ASSIGNMENT: In the records below, begin at the line containing "2. Counters. With" and end at the line containing "3. Is the dropped"; quote every line in that span exactly, including both boundary lines, and no others.

MATERIAL SHOWN:
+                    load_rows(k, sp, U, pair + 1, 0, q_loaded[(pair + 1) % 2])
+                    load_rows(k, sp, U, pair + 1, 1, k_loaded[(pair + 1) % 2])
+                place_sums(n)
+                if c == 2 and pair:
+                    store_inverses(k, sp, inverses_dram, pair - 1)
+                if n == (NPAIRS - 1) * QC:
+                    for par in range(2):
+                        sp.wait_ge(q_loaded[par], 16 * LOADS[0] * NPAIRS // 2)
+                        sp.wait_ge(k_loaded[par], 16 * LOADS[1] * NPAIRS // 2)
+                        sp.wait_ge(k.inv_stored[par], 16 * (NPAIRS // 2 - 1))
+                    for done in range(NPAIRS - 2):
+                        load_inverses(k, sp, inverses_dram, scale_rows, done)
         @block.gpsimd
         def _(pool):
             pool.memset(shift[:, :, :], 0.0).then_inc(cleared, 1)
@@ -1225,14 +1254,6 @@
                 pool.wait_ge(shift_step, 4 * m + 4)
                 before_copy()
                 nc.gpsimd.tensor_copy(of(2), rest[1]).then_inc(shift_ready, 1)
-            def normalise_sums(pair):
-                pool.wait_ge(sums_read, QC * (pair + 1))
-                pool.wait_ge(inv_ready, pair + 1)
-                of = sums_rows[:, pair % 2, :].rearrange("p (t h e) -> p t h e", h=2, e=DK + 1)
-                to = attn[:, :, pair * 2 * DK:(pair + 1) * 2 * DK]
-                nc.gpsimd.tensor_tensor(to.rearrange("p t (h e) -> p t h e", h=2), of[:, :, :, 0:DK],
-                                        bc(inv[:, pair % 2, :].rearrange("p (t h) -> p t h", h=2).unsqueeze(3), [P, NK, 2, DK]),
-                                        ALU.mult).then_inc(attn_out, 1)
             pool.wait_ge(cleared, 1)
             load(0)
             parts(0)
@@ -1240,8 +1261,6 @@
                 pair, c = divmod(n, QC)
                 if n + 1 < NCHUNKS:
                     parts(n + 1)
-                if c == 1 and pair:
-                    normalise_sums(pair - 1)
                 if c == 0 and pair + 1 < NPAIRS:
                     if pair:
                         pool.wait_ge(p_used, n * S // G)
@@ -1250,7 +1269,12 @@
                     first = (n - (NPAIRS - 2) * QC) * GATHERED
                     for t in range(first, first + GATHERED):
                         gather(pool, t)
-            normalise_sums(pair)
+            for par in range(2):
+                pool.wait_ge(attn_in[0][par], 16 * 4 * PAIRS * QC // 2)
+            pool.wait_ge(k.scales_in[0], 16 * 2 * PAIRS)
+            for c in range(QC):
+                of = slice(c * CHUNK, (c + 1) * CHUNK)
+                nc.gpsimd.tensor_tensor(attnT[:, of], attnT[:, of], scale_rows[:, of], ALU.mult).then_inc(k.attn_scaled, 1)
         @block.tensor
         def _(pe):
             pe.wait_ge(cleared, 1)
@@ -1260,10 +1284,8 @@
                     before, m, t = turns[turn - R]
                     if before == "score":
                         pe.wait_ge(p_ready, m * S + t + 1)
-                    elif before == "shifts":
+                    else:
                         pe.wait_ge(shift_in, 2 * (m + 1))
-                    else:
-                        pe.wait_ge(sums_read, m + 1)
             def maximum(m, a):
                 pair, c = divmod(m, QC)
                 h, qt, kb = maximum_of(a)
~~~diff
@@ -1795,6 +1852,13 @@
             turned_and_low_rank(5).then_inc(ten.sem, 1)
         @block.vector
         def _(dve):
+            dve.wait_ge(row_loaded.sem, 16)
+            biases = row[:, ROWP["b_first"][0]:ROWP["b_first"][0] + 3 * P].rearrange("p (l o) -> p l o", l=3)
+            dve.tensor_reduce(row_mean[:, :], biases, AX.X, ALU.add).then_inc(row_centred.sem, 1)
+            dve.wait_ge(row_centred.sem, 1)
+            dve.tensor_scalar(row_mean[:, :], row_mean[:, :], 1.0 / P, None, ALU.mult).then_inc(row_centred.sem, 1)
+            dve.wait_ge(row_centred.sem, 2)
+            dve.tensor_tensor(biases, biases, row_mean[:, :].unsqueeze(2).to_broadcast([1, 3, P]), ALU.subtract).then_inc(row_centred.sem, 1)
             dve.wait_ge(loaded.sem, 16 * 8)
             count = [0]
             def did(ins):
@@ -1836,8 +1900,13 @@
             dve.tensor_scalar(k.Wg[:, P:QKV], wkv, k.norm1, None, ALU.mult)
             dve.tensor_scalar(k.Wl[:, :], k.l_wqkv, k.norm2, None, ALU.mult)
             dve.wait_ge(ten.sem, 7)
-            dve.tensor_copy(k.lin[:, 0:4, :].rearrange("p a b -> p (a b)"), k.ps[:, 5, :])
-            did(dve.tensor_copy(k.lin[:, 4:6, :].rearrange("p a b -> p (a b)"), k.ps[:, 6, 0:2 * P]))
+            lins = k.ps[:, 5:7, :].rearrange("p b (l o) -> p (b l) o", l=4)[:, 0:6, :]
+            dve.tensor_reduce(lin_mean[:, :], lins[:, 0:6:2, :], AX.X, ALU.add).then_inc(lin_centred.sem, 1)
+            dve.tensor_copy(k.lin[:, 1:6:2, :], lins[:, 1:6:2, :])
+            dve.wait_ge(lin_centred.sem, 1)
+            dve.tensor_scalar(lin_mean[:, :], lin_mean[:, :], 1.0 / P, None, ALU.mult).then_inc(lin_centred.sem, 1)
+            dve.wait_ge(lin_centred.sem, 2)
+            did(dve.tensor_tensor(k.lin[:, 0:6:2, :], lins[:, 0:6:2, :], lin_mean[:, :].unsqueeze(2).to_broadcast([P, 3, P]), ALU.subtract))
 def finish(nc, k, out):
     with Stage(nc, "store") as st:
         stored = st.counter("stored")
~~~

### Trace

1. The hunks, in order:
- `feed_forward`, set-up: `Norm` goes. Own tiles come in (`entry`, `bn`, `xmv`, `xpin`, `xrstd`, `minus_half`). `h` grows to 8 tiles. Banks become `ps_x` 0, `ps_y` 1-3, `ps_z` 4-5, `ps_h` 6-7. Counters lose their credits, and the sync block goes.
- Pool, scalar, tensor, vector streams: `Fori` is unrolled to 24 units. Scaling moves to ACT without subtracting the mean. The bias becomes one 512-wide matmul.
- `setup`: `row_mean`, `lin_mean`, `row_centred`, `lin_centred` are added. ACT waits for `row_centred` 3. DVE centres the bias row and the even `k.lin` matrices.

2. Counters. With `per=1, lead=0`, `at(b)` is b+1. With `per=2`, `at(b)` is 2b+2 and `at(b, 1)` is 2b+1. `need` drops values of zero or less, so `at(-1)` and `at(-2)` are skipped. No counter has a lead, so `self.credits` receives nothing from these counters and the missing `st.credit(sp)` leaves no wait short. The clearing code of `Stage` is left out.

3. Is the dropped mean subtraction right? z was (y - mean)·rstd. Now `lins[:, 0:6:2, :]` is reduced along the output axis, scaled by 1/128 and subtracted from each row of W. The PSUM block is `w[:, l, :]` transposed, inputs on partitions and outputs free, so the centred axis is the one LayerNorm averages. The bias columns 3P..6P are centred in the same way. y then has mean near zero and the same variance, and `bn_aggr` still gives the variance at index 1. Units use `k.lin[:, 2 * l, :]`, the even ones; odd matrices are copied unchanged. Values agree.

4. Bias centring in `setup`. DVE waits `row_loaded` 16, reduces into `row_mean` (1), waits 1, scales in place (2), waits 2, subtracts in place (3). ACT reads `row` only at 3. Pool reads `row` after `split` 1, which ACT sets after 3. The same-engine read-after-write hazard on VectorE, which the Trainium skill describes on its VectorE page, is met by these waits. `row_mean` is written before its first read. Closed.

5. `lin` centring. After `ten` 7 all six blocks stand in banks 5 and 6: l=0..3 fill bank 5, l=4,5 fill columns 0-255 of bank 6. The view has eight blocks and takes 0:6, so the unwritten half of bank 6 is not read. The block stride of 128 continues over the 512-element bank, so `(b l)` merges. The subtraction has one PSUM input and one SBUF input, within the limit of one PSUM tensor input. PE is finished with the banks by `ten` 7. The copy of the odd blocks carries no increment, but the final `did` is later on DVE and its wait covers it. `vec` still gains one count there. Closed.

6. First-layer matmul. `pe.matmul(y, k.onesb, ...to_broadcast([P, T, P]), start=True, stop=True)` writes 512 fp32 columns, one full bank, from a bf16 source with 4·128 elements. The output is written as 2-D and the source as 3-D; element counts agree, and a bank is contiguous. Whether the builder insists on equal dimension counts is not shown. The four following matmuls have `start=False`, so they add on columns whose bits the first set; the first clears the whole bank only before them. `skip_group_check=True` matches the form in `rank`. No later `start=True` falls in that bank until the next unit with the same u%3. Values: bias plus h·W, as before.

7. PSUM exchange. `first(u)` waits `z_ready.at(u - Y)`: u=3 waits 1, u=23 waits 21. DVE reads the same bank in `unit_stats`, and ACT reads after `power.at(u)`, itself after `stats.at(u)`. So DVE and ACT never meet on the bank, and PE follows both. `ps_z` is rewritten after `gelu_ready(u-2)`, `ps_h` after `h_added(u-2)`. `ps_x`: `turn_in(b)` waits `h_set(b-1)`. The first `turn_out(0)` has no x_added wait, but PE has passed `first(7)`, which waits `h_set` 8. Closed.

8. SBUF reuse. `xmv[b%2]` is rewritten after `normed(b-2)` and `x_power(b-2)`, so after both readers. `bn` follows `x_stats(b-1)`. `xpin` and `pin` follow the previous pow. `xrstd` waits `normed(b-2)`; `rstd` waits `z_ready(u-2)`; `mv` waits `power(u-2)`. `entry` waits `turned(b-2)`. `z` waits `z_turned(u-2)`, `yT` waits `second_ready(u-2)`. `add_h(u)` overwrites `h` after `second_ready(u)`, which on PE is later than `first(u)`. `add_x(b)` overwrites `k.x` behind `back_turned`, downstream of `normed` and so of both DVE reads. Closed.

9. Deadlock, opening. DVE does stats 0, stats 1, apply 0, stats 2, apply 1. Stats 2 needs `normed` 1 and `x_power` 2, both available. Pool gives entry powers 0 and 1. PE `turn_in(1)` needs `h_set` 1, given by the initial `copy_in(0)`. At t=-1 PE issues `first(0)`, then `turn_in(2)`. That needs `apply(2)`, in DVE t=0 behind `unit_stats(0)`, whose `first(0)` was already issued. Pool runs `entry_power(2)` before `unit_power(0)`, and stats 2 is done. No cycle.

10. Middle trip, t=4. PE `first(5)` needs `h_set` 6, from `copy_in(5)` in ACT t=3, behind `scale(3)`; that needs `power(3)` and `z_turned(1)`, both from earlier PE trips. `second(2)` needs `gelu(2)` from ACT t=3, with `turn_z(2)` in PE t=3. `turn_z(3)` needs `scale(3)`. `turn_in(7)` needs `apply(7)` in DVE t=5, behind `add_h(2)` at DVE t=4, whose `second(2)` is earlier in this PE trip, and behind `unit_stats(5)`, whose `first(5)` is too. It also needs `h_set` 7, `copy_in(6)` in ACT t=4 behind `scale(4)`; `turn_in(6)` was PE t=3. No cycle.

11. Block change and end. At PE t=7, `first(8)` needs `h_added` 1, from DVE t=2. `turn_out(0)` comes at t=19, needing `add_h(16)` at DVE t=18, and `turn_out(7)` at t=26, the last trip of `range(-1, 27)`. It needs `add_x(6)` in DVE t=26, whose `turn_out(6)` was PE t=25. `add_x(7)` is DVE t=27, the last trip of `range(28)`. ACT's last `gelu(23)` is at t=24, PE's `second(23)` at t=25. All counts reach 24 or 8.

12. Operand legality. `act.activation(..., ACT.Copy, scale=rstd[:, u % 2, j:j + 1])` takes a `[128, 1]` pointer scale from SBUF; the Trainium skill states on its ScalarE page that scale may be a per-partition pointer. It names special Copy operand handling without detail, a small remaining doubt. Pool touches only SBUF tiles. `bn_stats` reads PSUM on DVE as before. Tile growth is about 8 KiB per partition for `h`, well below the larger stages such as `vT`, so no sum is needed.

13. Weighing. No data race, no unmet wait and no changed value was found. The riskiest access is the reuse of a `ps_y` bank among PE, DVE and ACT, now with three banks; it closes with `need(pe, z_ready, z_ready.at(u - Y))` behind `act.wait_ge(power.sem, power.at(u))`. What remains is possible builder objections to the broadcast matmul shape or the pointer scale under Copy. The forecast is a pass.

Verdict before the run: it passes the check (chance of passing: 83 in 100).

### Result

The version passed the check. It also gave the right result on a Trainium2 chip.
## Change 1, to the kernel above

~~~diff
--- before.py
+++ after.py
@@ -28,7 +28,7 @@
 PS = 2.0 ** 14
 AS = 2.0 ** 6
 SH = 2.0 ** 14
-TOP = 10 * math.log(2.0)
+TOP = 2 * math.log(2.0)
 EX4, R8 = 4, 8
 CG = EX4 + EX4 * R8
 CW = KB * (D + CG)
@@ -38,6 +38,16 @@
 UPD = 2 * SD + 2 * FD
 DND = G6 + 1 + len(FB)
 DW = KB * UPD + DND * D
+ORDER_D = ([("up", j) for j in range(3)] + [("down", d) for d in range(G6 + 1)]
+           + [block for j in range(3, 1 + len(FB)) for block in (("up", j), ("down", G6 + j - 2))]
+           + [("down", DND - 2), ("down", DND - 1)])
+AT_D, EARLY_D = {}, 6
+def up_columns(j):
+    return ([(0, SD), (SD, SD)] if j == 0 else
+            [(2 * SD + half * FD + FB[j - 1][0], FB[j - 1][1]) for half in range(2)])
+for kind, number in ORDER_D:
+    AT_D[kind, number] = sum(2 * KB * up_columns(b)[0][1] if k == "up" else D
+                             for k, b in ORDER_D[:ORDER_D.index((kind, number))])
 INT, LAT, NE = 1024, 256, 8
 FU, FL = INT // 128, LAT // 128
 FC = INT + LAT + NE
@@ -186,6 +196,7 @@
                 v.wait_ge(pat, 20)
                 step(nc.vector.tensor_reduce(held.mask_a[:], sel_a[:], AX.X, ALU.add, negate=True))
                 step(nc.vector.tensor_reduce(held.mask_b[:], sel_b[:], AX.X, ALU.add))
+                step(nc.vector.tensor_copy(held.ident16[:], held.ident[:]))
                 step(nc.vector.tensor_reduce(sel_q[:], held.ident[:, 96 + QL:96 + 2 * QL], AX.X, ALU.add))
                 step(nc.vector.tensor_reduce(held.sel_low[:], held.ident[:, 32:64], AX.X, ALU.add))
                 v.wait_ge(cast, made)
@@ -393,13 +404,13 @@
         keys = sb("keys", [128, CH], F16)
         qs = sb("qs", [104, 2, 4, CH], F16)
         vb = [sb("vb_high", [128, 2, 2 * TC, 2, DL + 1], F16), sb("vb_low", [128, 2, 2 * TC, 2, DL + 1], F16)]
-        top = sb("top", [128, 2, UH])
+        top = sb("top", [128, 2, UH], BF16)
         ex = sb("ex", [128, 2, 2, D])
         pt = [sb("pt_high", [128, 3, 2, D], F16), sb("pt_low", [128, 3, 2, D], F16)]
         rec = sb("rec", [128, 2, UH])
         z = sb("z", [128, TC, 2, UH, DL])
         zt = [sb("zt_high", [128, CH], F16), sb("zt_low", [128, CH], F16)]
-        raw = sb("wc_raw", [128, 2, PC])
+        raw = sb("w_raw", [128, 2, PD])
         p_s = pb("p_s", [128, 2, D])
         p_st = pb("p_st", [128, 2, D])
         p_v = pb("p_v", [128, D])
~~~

SOLVED PROBLEM:
2. Counters. With `per=1, lead=0`, `at(b)` is b+1. With `per=2`, `at(b)` is 2b+2 and `at(b, 1)` is 2b+1. `need` drops values of zero or less, so `at(-1)` and `at(-2)` are skipped. No counter has a lead, so `self.credits` receives nothing from these counters and the missing `st.credit(sp)` leaves no wait short. The clearing code of `Stage` is left out.

3. Is the dropped mean subtraction right? z was (y - mean)·rstd. Now `lins[:, 0:6:2, :]` is reduced along the output axis, scaled by 1/128 and subtracted from each row of W. The PSUM block is `w[:, l, :]` transposed, inputs on partitions and outputs free, so the centred axis is the one LayerNorm averages. The bias columns 3P..6P are centred in the same way. y then has mean near zero and the same variance, and `bn_aggr` still gives the variance at index 1. Units use `k.lin[:, 2 * l, :]`, the even ones; odd matrices are copied unchanged. Values agree.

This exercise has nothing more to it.